Já faz tempo que o presidente dos Estados Unidos vem alertando (veja aqui) para a necessidade das religiões se redefinirem frente ao pluralismo cultural e das pessoas religiosas traduzirem as suas convicções em termos civis ou laicos, em vista do debate político contemporâneo. Agora, a primeira-dama, Michelle Obama, causou polêmica e foi criticada nas redes sociais por não cobrir a cabeça com um véu (veja aqui) durante a visita que realizou neste 27 de janeiro à Arábia Saudita acompanhando o marido, o presidente Barack Obama. Durante a visita, o casal prestou suas condolências à família real saudita pela morte do rei Abdullah. Mas, de acordo com os padrões de conduta para se vestir no reino saudita, mulheres devem usar um véu cobrindo suas cabeças, conhecido como hijab, e mantos negros quando saem às ruas. As mais altas autoridades religiosas muçulmanas já declararam que as vestes que cobrem a totalidade do corpo e da face feminina não derivam de mandamento religioso mas de tradição cultural. Porém, na prática, a teoria às vezes é outra e o véu/burca são impostos, em nome de Deus, para o controle social das mulheres. Era mais ou menos assim em todas as culturas patriarcais/monoteístas e continua assim em alguns lugares. O que Michelle certamente quis provocar foi a discussão de que em âmbitos modernos e democráticos, onde se tenta instaurar transparência e igualdade também dos sexos, as mulheres têm o direito humano de se educar, de se relacionar e de sorrir – mesmo que isso cause a ira dos seus maridos e de alguns dos seus clérigos.
A UNICAP vivenciou nos dias 29 e 30 de janeiro a XXV Semana de Estudos Docentes, que foi organizada por Mesas de Debate socializando as principais pesquisas e atividades realizadas pelos Programas de Pós-graduação da Universidade. A primeira Mesa foi sobre “Laicidade, religiões e direitos humanos” e contou com a comunicação do professor Gilbraz Aragão, do Programa de Ciências da Religião, tendo como debatedor o professor João Paulo Allain Teixeira, coordenador do Mestrado em Direito. Depois de um vídeo produzido pela ONG Humanrights.com, que situa o direito à religião na história dos outros direitos universais, o professor Gilbraz começou evocando esse recente episódio de exercício da laicidade protagonizado por Michelle Obama, e lembrou que o direito de criticar dogmas e crenças, de quaisquer tradições religiosas ou convicções filosóficas, é assegurado como liberdade de expressão também pela nossa República e pelas democracias modernas, mas atitudes agressivas, ofensas e tratamento diferenciado a alguém em função de crença ou de não ter religião são crimes inafiançáveis e imprescritíveis, até no Brasil. O desafio é encontrar, em cada contexto cultural, a justa medida entre a liberdade de exprimir pensamento e o respeito pelo que os grupos humanos consideram sagrado. Felizmente, com a colaboração de espaços acadêmicos onde as pessoas podem tomar consciência da relatividade histórica das suas experiências absolutas do sagrado, tem crescido, junto com episódios violentos de intolerância, também o diálogo inter-religioso e intercultural. Os membros das diversas religiões têm percebido cada vez mais que os elementos que os unem são mais importantes do que os que os separam, que a revelação que uma religião descobriu foi por causa das outras e para as outras.

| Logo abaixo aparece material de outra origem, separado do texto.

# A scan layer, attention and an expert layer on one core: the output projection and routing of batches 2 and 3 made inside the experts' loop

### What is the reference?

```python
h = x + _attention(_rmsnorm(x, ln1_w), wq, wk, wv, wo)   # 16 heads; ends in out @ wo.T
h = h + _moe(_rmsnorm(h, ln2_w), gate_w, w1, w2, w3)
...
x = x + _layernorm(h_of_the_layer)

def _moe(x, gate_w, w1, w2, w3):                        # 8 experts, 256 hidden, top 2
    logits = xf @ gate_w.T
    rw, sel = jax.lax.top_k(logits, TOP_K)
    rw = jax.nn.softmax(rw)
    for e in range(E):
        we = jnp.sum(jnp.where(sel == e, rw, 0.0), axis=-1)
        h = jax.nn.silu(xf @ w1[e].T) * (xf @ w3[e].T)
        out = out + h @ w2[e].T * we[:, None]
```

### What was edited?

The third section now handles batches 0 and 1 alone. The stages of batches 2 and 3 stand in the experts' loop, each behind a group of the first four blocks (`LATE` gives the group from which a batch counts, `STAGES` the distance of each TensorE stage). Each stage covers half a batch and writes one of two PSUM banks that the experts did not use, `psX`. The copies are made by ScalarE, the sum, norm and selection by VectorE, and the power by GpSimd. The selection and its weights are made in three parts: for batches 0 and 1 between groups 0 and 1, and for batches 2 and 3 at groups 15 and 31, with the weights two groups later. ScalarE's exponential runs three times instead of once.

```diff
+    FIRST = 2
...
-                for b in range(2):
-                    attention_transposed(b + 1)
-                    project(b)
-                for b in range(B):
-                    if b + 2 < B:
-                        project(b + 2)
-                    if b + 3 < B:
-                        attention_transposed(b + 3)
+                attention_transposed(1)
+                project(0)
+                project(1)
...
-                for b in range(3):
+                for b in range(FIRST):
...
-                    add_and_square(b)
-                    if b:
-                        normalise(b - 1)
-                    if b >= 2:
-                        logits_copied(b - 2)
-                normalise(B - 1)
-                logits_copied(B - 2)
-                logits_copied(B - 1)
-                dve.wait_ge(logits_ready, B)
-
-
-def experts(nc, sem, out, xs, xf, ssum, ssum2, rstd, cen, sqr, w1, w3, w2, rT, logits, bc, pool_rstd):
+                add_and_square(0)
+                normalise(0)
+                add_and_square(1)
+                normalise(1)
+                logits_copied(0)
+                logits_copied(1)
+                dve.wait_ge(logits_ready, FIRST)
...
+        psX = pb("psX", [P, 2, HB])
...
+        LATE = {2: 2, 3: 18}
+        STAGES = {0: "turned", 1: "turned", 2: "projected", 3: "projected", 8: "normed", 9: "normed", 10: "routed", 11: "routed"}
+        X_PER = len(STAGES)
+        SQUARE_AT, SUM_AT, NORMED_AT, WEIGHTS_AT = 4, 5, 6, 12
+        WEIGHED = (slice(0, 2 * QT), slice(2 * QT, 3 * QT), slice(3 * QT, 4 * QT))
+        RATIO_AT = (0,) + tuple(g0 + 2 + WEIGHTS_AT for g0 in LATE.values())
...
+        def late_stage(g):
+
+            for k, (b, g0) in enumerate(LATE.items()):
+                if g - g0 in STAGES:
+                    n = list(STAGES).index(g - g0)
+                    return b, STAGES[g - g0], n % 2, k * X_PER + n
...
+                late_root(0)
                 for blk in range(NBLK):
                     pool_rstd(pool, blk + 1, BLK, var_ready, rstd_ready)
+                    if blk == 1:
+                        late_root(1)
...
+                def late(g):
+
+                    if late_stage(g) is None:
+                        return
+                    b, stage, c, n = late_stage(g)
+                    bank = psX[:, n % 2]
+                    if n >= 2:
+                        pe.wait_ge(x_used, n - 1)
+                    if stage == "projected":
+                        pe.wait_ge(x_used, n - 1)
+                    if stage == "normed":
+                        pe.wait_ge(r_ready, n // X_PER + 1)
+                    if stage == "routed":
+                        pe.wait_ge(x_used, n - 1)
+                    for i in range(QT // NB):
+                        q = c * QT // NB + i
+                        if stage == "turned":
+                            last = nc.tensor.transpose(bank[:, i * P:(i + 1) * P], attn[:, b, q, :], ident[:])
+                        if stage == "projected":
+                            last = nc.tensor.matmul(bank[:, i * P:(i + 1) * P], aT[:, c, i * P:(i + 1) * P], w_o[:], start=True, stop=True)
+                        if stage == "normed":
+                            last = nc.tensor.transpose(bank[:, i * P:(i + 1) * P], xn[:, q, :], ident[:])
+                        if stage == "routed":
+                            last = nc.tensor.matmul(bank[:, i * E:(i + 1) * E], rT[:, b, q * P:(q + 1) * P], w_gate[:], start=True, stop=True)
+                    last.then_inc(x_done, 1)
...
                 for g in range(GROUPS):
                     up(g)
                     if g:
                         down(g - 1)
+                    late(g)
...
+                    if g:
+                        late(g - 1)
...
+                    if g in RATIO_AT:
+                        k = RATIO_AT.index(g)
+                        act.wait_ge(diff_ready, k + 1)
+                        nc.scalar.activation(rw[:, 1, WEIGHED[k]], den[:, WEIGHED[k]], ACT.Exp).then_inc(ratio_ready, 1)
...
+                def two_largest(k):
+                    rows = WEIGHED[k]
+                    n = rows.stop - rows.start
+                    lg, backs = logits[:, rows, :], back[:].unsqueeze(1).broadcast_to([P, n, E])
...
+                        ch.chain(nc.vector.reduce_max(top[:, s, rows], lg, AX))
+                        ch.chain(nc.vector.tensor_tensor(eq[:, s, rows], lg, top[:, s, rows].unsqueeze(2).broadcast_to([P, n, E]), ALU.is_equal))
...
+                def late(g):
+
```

Gilbraz argumentou que, hoje, sabemos que a sobrevivência da espécie humana depende da sabedoria e da boa vontade de todos nós. Assim, em vez de procurar seu interesse próprio e defender a qualquer custo suas particularidades, as pessoas descobrem a responsabilidade de seu serviço à humanidade e ao meio ambiente que nos é comum. As religiões não podem ignorar as aspirações legítimas da consciência em matéria do verdadeiramente humano e elas devem estar prontas a reinterpretar suas tradições. Mas, ao mesmo tempo, as éticas mais racionais não podem negligenciar as lições de sabedoria sobre a vida de que as tradições religiosas foram sempre portadoras. Afinal, a laicidade denota uma posição de neutralidade e isenção filosófica e política perante a religião, que se traduz em respeito por todos os credos e inclusive pela ausência deles. Ademais, com a física quântica emerge novo modelo de ciência, uma nova lógica de conhecimento que aponta para a coexistência entre contraditórios mutuamente exclusivos e, com isso, podemos compreender mais amplamente a realidade, superando o princípio de identidade e contradição pelo de complexidade, percebendo que, em outros níveis da realidade, verdades contrapostas podem se explicar ou conviver – e ateus e religiosos e crentes antagônicos podem se religar em uma fé que se faz ato e permite o acesso ao verdadeiro “sagrado”, que está entre e para além das religiões e cuja mística remete ao mistério de todas as coisas e não apenas das consideradas religiosas.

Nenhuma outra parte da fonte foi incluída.